──────── The records
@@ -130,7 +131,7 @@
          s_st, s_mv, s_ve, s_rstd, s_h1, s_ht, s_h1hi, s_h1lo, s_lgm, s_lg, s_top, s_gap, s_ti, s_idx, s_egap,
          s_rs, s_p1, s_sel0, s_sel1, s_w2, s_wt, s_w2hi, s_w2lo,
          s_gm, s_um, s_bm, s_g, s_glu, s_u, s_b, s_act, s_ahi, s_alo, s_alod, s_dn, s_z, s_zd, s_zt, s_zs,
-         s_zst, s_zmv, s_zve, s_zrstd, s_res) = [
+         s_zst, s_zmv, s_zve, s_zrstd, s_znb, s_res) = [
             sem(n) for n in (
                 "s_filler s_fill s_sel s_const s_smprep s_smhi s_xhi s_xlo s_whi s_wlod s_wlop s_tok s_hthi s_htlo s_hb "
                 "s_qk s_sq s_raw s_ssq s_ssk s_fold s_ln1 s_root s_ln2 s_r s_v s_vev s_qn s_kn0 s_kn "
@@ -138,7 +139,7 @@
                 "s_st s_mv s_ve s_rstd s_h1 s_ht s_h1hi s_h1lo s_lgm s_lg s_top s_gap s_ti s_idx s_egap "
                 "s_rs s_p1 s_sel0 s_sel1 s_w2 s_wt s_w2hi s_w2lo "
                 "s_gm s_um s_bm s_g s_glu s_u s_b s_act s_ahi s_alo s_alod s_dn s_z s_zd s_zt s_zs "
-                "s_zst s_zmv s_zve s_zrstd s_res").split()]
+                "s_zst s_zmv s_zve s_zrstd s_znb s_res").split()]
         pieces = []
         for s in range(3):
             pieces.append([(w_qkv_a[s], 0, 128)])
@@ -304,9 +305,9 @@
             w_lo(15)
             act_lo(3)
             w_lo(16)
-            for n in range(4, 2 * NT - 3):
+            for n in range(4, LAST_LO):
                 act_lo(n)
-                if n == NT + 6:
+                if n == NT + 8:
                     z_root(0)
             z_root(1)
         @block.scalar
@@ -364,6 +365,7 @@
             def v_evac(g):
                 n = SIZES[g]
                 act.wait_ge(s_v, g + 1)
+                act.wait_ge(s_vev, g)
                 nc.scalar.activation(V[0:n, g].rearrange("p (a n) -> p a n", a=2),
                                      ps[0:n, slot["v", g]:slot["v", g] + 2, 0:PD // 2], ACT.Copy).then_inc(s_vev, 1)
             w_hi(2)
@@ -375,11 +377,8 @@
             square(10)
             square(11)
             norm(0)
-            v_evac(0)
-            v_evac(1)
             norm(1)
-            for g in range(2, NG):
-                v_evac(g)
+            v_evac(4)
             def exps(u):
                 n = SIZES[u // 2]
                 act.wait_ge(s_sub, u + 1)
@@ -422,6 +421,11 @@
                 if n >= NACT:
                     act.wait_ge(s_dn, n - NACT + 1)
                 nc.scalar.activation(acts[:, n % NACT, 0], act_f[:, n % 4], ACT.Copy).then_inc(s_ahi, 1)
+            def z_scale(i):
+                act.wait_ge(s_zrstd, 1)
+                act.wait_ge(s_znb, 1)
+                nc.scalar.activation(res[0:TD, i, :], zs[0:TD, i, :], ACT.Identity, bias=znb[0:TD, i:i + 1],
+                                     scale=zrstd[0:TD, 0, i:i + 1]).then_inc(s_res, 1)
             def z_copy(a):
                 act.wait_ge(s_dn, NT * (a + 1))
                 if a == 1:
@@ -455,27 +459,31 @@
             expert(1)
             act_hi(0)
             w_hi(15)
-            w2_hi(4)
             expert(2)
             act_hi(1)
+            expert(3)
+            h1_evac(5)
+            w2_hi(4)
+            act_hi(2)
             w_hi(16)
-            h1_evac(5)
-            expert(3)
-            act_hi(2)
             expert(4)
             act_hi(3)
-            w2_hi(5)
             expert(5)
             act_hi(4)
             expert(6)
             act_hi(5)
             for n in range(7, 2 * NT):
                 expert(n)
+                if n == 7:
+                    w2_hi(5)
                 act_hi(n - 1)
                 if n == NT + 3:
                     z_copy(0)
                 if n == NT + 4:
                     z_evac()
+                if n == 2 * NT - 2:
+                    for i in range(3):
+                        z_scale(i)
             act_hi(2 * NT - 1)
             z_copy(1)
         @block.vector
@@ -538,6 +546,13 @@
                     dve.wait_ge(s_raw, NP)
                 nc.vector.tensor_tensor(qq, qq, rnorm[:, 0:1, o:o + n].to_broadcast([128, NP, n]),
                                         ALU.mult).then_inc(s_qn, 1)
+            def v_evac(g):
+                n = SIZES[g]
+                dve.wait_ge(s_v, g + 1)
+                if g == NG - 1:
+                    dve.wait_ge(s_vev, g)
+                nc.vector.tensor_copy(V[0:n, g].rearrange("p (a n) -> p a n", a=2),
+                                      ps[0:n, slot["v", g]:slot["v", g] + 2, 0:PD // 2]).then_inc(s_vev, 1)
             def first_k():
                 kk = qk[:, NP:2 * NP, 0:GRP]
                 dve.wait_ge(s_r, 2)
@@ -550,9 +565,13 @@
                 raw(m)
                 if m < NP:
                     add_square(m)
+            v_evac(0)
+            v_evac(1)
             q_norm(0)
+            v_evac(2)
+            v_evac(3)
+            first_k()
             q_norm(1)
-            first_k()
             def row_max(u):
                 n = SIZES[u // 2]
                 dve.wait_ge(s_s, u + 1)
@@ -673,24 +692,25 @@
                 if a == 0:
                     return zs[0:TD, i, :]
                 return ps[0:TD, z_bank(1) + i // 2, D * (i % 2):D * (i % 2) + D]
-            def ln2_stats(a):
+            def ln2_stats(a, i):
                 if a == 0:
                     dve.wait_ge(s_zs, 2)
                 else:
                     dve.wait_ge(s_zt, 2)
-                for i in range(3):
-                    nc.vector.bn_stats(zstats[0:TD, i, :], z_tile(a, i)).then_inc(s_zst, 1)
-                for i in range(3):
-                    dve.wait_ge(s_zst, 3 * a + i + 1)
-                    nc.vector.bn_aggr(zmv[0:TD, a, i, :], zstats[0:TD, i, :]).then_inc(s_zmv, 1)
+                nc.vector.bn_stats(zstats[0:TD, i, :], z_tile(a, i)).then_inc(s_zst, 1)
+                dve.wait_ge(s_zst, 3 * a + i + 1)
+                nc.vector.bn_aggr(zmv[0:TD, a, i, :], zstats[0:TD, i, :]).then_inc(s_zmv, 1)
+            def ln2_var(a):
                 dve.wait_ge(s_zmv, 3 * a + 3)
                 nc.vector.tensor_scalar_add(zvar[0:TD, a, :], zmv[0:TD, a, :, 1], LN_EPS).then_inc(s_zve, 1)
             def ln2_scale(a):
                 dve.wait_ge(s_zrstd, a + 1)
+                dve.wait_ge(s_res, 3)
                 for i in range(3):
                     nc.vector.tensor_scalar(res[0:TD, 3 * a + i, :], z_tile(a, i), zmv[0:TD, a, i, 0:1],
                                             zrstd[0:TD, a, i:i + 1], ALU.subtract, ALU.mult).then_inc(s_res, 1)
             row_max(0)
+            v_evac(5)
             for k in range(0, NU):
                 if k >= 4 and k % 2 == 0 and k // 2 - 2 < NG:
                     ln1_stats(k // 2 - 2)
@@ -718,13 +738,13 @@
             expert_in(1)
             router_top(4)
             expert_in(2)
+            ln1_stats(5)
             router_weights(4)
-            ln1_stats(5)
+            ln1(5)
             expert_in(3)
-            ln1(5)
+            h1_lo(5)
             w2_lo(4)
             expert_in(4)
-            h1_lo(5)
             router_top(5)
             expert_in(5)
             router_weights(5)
────────────────
*What you have to do*. Count every line in the data that contains the word "zstats", then give that count and nothing else.

*Result for this task*. 4